Friday, December 1, 2017



Afterthoughts and Fillers
By © Anton Vendamenc, 2017

2 The Nature of God

In my raga (blog book), re “How They Shut Down Populist Latviyans”, I argue that the concept of God arose from the Sacred King who sacrificed His life to hold together a given community of humans. While this is not a popularly held view, my opinion is seconded by (or perhaps I am the one who seconds him) political anthropologist Pierre Castres in his book “Society Against The State”.

In a Chapter titled “Of Torture in Primitive Societies”, p 186, Castres argues about the importance of pain among non-state peoples. The pain is inflicted on youths as a means to inscribe or mark on their bodies the law as understood by non-state people. Writes Castres:

“The law they came to know in pain is the law of primitive society, which says to everyone: You are worth no more than anyone else; you are worth no less than anyone else. The law, inscribed on bodies, expresses primitive societies refusal to run the risk of division, the risk of power separate from society itself, a power that would escape its control. Primitive law, cruelly taught, is a prohibition of inequality....”

Inequality of course fosters division and results in capricious and unselfconscious individualism as in our murderous neo-liberal civilization, where inition rites have been replaced by acts of killing, which are (as Acts of God due to their occurrence during a time of war) rewarded, more or less, by the ‘men of power’ with shiny medals and license to rape. That the ‘men of power’ constitute activity against Nature is attested by the frequent mental breakdowns experienced by young men after they return to their home communities.

Having escaped painful initiation rites, which have been condemned by the neoChristian ecclesia, modern youths (unrestrained by any social mark on their ‘sacrosanct’ bodies) wreak social havoc. Havoc is a form of Anarchism never intended by its originators [ 2 ]. Though there exists a mild form of Christian anarchism in Christian prolabor movements, this form of anarchism is based on the inner contradictions of neoChristianity, i.e., Christian message of unconditional love here on Earth vs neoChristianity’s support of taxation and empire building, which institutions are achieved only through the use and threat of violence.

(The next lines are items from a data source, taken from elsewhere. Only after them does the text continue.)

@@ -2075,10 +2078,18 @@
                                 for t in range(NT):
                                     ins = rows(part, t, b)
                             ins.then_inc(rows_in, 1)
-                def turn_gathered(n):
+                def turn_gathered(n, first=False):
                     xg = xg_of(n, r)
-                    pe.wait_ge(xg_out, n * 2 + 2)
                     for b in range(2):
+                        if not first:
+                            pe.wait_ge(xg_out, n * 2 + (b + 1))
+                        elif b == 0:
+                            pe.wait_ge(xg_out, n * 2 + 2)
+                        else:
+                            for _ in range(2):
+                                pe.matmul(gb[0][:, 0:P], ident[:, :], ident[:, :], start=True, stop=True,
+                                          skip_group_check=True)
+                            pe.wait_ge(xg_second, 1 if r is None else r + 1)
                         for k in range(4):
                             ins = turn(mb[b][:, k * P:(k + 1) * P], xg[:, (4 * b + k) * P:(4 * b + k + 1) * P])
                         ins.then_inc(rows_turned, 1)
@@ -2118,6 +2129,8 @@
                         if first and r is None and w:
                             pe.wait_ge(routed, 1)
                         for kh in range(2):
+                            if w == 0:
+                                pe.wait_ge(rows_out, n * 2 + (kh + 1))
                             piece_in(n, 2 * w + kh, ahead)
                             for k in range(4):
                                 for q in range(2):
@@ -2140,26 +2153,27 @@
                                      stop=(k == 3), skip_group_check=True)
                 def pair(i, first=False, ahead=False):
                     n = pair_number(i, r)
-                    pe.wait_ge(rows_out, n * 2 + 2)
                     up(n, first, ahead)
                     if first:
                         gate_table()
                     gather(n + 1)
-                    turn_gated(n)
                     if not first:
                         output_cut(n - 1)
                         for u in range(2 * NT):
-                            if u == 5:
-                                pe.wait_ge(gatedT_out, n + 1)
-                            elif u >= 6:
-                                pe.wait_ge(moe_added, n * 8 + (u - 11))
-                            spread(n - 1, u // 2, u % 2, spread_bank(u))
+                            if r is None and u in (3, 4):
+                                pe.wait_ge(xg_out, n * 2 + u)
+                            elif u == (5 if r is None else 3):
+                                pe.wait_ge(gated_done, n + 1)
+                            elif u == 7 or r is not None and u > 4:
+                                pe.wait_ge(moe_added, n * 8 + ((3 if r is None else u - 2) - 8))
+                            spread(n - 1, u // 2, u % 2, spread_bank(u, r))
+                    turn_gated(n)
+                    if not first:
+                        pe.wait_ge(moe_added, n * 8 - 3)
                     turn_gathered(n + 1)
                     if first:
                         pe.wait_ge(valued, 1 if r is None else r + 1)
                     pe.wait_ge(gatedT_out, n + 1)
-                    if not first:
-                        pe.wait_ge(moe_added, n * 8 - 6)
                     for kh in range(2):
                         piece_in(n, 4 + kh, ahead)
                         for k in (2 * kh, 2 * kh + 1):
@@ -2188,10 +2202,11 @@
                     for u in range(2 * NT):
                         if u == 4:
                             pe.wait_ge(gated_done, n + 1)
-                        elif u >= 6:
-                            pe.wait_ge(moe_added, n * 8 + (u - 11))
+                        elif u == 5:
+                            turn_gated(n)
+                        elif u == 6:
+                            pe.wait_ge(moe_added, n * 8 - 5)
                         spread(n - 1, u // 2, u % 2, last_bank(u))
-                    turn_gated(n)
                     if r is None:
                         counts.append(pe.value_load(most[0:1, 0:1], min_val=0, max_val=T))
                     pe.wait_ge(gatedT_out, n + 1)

Anthropologist Clastres’s book has several chapters on the Mbya Guarani Indians of South America. Once of a mighty Populist nation, known as Tupa Guarani (Guarani of the West), the Mbya, a tribe of the Guarani nation, have been reduced to a small remnant. Nevertheless, the remnant remain true to the Gods of their tribe, which is to say, they remain people of the wood, avoid the city, and will not be neoChristianized. Having said this, it appears that the Mbya have not only their own religion, but that that religion in many ways resembles the myths common to Christianity.

The God who created the Mbya is called Namandu, Who is also the Sun. It is to the rising Sun that the Mbya address their prayers, which are praises addressed to the God by means of a language given to them by the God. The Sun, Namandu, also showed he Mbya the way to the Land of No Evil. In times past, before the Conquests made by the Europeans, the Mbya actively sought the Land of No Evil by traveling East. Unfortunately, their quest was blocked by the Atlantic Ocean, whence came a charade of gods known as conquerors, aka conquistadores. Though many of the Guarani were forced to join neoChristendom and have replaced their former religion of quest for that of speculation, the Mbya remained true to the faith of their ancestors. Why were they able to do so?

The answer must be sought in the practice of initiating the young into society (in ancient times an ethnocentric tribe) by marking their bodies with signs that tell that they had endured pain. In the distant past, this ‘marking’ must have been a universal practice. The Jewish rite of circumcision, may be some kind of remnant of the practice. Needless to say, there are times when initiations into endurance of pain, may fail. It is then that the Healer and Sacred King appears and shows that beyond pain there is yet another charismatic tool that works toward restoring an ethnocentric society’s unity: the King who by His voluntary death brings the God of a dying tribe to life again.